WHAT THE TASK ASKS:
Look over the lines below. Report each one that includes the string "goes".

EXCERPTED DATA:

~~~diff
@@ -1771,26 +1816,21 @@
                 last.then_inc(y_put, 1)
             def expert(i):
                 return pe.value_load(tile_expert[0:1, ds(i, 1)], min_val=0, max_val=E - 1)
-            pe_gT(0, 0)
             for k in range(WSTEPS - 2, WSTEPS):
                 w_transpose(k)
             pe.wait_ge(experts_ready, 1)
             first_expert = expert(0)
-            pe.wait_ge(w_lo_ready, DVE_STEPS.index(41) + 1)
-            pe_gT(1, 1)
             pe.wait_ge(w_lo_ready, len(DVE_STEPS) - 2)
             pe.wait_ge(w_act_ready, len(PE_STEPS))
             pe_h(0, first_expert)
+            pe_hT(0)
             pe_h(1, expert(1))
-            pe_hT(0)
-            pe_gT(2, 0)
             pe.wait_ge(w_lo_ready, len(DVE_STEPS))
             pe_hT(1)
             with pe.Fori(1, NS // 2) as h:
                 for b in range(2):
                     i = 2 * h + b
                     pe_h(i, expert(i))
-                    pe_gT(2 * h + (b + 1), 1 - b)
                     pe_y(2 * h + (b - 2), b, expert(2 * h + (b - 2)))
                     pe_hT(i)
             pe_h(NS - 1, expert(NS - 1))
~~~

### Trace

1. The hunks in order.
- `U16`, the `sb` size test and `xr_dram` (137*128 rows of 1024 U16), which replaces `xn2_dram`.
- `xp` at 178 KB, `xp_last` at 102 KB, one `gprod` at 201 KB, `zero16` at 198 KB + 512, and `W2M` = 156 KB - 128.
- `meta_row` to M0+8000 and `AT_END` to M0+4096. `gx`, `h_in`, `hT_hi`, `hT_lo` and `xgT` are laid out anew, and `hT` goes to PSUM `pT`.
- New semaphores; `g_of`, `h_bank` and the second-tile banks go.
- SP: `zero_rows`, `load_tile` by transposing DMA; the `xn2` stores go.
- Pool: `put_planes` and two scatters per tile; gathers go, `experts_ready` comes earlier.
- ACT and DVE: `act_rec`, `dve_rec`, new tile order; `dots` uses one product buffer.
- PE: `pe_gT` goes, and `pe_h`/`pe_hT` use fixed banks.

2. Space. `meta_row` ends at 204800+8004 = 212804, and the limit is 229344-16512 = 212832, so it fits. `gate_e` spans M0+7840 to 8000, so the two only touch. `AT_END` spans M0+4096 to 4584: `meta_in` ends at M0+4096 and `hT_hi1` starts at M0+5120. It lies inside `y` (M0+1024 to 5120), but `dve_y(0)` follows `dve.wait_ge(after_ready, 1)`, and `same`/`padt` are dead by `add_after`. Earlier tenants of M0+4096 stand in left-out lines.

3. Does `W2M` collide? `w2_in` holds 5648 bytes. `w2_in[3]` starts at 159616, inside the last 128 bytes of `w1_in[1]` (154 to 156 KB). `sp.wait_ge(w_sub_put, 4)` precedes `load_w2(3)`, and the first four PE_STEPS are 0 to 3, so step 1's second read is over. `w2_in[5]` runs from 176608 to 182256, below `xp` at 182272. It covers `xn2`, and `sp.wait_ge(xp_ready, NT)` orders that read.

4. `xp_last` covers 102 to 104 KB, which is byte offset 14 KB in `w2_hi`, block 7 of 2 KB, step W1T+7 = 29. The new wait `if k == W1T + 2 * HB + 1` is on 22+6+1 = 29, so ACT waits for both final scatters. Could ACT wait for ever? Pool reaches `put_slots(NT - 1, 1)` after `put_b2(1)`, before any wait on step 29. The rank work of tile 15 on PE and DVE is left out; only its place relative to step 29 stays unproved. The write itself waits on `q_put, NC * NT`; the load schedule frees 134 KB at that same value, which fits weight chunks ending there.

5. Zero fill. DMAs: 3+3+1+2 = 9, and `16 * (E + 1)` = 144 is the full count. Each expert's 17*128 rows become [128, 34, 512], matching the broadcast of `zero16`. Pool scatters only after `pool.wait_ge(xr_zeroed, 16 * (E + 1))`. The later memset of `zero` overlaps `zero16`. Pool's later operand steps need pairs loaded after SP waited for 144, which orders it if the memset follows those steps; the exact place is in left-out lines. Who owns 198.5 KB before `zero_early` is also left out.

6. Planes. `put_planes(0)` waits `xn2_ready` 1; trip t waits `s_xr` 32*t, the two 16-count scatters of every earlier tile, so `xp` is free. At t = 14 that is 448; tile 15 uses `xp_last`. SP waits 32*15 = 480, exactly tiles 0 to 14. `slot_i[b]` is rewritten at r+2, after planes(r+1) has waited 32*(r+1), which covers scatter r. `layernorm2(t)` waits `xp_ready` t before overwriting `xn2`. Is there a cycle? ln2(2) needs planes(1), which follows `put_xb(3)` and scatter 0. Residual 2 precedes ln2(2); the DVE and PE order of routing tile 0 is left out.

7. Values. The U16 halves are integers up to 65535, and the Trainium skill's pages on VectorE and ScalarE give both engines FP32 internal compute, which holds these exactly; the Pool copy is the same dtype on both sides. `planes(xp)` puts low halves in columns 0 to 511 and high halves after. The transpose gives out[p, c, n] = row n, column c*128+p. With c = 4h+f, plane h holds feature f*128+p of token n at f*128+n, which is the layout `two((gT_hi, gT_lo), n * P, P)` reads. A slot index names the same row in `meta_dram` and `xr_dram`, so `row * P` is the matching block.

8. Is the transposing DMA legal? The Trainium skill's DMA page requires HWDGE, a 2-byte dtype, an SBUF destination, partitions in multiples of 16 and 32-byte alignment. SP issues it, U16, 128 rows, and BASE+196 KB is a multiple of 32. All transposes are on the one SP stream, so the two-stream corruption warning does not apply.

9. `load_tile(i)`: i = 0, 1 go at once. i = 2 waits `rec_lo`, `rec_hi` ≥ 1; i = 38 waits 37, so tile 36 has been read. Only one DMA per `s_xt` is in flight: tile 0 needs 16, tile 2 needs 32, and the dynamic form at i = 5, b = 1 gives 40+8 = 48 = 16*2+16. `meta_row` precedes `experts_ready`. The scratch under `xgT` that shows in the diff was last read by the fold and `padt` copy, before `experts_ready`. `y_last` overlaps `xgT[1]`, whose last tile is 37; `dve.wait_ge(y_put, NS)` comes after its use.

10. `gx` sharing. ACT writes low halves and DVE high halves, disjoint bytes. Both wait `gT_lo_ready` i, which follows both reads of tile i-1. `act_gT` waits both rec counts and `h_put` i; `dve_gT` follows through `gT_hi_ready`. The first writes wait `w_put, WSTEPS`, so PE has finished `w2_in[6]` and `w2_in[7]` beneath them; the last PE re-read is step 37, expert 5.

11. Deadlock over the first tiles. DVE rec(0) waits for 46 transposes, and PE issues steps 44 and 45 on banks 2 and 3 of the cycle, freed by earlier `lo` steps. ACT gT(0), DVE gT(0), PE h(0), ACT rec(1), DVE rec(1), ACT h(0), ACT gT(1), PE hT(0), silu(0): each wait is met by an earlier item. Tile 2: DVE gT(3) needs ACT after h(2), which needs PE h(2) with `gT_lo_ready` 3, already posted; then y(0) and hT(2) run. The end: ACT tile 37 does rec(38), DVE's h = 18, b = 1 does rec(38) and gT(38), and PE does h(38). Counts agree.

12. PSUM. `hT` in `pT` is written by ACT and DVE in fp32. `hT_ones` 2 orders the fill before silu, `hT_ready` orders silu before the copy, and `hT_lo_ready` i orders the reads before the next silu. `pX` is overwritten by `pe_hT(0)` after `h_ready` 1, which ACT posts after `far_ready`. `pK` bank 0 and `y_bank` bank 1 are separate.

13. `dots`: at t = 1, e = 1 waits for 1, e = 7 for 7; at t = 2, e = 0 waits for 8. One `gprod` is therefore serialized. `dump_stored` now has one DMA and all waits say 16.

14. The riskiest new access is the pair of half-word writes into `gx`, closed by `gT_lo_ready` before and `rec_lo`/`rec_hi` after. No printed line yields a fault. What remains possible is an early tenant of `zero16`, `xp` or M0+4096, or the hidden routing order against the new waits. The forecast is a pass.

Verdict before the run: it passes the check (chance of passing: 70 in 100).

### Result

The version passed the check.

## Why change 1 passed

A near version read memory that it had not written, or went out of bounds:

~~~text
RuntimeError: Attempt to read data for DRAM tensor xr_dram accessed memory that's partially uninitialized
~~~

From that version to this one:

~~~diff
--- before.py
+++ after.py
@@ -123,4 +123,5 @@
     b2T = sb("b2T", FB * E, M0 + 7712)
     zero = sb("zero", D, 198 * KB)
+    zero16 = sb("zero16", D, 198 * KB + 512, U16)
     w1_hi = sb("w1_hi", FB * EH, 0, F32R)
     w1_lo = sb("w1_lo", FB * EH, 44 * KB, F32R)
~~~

EXERCISE OUTPUT:
- `meta_row` to M0+8000 and `AT_END` to M0+4096. `gx`, `h_in`, `hT_hi`, `hT_lo` and `xgT` are laid out anew, and `hT` goes to PSUM `pT`.
- PE: `pe_gT` goes, and `pe_h`/`pe_hT` use fixed banks.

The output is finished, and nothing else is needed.